Staggering bigotry of Kathleen Parker – UPDATED November 19, 2008

After reading this execrable bit of bigotry and preening martyrdom by Kathleen Parker – who apparently has discovered that the magic formula for “instant media love” is “going maverick on your own tribe,” – I am considering adding her to my list of Media Whores and Sad She-Clowns who – in excessive spurts of spirit brought on by sudden media praise – cross lines and go way too far.

Parker, who had her right-wing, “Christianist” Conservative moments until she found her Smart-Kid-Inclusion sword while participating in the Great Big Piling-On of Palin ’08, is now running free on a ragged field, inviting attention by waving the blade a bit recklessly.

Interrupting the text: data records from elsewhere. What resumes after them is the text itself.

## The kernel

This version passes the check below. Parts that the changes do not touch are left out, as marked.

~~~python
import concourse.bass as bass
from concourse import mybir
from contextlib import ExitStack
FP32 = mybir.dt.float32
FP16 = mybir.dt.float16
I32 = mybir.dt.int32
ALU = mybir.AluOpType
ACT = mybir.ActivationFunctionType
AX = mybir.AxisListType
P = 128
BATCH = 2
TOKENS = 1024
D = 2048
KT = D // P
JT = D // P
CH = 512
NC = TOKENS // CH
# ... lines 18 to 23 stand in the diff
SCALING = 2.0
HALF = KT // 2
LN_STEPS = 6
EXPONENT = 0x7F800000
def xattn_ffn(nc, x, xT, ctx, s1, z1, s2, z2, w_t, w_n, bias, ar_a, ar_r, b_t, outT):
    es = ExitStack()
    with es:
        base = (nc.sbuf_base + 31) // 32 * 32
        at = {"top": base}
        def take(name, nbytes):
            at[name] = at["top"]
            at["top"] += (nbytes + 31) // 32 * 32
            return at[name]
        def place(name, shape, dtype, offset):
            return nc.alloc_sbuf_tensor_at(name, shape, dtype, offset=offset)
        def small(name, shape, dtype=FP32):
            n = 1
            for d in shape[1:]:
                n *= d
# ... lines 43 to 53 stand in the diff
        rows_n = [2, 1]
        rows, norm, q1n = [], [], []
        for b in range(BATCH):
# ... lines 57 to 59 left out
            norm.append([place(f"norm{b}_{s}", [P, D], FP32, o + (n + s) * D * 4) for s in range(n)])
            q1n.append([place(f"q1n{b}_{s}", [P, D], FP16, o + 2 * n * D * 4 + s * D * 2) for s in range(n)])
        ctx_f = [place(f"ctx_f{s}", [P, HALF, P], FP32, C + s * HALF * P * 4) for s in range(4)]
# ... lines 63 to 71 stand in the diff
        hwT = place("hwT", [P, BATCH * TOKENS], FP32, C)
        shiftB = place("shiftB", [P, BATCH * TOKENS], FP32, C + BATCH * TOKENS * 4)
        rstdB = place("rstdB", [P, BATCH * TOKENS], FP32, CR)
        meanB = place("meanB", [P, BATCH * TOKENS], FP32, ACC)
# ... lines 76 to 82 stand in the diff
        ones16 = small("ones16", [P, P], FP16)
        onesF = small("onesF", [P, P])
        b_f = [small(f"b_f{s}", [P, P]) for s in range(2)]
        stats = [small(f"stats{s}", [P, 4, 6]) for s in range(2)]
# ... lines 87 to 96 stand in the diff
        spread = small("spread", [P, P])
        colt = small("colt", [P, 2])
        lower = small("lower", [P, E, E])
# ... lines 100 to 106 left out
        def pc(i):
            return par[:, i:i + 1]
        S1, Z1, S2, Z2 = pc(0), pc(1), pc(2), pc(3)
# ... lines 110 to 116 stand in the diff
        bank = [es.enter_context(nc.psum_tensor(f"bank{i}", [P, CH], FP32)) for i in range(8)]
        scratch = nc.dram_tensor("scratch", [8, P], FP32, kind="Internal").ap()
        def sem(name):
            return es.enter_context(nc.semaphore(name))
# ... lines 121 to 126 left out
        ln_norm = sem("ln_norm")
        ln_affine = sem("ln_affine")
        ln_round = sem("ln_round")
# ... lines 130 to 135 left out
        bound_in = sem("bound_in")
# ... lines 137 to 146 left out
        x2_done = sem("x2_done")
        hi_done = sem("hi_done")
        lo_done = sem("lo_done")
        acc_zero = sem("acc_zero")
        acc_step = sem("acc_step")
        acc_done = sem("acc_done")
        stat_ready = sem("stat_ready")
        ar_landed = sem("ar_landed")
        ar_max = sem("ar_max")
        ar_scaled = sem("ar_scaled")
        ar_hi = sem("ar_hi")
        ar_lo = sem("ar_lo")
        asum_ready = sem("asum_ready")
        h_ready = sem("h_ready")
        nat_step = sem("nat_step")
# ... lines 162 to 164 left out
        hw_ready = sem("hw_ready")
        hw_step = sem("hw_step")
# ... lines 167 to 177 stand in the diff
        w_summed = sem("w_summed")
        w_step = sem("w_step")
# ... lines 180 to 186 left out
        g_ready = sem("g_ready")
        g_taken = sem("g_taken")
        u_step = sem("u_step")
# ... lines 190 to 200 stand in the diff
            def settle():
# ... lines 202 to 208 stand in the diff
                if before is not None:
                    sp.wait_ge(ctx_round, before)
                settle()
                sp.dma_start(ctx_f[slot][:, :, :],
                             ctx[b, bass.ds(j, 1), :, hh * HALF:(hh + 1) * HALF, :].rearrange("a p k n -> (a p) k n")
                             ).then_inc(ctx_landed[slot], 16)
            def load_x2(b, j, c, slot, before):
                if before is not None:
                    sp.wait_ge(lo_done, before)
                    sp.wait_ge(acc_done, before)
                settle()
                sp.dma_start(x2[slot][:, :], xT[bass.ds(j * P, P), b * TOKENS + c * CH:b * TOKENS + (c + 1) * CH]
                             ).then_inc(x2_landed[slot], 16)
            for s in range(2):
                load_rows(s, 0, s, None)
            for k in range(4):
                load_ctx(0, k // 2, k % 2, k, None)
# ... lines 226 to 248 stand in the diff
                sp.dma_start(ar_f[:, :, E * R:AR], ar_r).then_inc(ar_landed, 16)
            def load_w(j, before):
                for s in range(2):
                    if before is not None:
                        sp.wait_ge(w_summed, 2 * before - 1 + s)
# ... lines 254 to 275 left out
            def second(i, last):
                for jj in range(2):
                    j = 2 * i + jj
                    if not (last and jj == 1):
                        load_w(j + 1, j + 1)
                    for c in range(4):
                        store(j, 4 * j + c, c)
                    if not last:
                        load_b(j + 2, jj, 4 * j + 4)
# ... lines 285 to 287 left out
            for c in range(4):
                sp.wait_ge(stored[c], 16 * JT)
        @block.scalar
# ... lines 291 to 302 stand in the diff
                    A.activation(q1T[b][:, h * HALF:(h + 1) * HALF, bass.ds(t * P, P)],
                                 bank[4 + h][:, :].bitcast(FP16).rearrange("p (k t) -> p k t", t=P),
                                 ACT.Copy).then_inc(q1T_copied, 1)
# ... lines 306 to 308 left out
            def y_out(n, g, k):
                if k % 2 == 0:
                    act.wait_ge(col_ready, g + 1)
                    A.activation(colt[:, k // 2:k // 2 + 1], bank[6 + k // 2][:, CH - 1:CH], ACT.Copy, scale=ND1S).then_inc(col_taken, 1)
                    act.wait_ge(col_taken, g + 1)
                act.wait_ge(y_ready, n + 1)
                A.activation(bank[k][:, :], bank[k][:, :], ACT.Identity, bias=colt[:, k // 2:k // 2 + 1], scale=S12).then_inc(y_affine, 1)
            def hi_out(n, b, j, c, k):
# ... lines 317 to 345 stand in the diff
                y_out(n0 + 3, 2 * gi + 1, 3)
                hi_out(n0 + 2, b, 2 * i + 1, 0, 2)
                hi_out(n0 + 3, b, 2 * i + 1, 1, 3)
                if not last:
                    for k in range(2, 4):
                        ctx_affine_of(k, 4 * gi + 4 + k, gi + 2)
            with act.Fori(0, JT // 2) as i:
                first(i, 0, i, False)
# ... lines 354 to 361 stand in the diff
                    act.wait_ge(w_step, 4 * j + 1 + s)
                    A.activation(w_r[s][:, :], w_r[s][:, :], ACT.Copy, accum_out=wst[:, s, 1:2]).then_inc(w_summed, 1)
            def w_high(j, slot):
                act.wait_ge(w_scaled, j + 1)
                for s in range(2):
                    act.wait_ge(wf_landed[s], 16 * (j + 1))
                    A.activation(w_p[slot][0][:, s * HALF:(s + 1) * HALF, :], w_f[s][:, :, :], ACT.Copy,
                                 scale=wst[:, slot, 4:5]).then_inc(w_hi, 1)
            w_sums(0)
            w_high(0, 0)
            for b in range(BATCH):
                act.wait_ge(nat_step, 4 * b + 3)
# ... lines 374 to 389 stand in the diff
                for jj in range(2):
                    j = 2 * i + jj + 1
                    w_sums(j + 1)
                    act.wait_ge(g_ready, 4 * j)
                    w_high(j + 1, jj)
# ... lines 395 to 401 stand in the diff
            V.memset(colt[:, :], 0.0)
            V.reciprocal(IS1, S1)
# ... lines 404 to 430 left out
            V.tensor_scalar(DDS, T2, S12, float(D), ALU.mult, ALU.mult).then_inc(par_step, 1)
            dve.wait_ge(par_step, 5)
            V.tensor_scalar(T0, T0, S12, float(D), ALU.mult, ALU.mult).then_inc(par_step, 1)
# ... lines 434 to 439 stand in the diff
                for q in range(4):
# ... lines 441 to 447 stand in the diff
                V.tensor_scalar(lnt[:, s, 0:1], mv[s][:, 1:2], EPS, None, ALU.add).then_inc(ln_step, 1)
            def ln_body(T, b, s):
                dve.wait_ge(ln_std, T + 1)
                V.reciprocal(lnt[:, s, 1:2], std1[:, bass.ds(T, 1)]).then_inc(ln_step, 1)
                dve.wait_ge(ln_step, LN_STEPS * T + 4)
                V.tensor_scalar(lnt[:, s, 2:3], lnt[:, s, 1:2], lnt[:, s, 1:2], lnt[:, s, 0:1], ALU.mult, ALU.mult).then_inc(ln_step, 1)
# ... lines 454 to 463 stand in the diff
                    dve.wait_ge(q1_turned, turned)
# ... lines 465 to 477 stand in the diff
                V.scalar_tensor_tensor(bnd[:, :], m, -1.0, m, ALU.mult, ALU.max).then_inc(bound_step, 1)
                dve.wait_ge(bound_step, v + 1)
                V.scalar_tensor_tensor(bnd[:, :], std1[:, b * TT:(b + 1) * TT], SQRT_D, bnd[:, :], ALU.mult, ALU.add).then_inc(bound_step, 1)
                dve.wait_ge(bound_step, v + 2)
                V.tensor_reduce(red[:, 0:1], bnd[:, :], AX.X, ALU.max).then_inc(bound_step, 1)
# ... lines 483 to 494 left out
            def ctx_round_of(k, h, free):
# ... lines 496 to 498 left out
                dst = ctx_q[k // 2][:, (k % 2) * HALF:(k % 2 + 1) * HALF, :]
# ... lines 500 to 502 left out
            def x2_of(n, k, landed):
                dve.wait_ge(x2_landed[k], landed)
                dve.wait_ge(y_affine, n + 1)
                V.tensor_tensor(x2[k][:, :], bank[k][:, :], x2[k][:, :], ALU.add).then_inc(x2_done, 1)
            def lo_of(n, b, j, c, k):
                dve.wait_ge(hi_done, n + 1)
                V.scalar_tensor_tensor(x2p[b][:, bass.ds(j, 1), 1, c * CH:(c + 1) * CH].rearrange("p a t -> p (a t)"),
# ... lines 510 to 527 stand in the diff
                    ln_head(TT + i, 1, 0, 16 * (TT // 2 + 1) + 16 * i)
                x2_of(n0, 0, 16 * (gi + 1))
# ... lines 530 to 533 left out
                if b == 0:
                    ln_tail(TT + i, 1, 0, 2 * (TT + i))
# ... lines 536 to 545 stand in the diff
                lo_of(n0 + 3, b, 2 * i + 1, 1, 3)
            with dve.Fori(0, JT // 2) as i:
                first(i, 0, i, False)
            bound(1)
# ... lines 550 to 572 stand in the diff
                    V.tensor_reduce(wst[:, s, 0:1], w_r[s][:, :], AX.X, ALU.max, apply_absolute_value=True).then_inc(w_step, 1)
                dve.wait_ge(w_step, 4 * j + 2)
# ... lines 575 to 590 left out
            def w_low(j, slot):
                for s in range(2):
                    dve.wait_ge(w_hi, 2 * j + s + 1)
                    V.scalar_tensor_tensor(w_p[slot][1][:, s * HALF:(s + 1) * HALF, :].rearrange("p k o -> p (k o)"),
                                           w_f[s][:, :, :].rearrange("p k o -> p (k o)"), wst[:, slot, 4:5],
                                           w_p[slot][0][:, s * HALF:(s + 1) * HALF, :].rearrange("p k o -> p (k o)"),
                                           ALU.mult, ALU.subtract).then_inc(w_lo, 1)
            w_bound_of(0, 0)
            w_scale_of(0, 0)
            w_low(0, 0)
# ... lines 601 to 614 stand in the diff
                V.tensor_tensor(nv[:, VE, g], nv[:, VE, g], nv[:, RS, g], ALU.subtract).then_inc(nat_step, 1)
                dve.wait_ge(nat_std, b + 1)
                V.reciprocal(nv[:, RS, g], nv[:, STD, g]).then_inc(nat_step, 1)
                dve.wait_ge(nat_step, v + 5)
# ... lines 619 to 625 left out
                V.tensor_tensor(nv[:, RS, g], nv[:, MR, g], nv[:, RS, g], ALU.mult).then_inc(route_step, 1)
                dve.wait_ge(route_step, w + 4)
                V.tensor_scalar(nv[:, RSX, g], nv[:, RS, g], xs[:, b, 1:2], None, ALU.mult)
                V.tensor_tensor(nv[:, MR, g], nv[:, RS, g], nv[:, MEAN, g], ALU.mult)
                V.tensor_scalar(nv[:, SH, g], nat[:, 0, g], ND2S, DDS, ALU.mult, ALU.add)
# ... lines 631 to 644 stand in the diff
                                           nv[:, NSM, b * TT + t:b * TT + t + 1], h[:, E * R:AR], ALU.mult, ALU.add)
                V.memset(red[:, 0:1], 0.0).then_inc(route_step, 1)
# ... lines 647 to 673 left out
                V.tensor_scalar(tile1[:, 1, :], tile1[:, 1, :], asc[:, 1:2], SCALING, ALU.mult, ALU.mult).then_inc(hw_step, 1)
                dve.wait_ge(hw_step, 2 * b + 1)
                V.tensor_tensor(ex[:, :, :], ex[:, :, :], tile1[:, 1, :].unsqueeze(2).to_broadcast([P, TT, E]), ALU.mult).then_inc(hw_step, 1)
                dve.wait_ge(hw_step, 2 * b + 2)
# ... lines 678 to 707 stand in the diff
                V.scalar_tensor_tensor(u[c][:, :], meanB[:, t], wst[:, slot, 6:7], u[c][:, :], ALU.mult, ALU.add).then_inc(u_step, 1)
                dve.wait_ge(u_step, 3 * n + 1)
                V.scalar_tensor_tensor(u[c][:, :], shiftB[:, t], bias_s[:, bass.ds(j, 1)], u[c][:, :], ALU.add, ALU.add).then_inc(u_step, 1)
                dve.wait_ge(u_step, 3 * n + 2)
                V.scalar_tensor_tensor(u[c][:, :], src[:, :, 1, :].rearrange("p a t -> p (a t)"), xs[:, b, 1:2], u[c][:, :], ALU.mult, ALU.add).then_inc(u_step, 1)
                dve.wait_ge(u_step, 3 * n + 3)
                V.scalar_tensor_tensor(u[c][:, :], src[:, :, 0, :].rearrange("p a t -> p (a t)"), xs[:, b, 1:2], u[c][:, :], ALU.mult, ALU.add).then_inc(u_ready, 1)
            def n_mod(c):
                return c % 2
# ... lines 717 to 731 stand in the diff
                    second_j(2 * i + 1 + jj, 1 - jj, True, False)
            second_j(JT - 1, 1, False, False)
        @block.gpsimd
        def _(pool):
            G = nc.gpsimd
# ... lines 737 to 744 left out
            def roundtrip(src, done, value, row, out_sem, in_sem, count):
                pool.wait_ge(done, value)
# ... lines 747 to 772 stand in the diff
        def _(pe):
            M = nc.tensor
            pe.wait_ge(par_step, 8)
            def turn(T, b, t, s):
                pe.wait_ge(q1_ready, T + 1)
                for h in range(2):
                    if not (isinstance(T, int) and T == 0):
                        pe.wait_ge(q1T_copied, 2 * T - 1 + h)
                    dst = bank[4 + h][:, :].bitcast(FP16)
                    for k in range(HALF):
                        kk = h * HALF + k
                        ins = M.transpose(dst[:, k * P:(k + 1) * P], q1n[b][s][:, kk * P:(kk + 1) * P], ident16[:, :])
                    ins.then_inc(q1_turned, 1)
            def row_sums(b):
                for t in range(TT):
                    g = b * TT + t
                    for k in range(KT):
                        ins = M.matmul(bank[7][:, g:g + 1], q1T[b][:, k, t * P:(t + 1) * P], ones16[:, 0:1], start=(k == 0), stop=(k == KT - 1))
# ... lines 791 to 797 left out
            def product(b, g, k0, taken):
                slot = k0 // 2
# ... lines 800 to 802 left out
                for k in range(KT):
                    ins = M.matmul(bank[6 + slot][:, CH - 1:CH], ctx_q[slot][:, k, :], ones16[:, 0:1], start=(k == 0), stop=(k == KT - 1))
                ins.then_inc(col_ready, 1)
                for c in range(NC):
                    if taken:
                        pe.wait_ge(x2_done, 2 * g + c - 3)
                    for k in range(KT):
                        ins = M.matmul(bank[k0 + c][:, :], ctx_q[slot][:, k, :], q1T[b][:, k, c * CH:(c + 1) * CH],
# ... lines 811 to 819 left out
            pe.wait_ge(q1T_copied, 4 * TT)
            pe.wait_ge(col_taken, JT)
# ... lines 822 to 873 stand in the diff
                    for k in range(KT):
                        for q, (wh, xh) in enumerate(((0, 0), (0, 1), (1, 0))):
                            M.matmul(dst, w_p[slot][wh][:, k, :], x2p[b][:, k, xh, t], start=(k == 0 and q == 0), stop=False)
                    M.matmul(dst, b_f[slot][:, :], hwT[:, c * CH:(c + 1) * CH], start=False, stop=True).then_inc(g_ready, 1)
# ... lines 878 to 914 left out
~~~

As Republicans sort out the reasons for their defeat, they likely will overlook or dismiss the gorilla in the pulpit.

Three little letters, great big problem: G-O-D.

I’m bathing in holy water as I type.

To be more specific, the evangelical, right-wing, oogedy-boogedy branch of the GOP is what ails the erstwhile conservative party and will continue to afflict and marginalize its constituents if reckoning doesn’t soon cometh.

Oh, no! Poor Parker has to bathe in Holy Water, to ward off the evil thoughts being projected her way by the Christians. Later she talks about having her “last cigarette,” because obviously, the Religious Right – all of whom look and act exactly like Carrie White’s mother – will destroy her for speaking out against what she perceives as the unhealthy dominance of religious expression within the GOP.

Parker may actually be making a point worth considering when she argues that the Religious Right is a bit louder than it (or any distinct interest) should be in a political party – and that their exuberance may be off-putting to secularists and those who practice a quieter sort of worship – but she discredits herself, and her argument, in the way she makes it, which is by calling such people gorillas and lowbrows:

Which is to say, the GOP has surrendered its high ground to its lowest brows.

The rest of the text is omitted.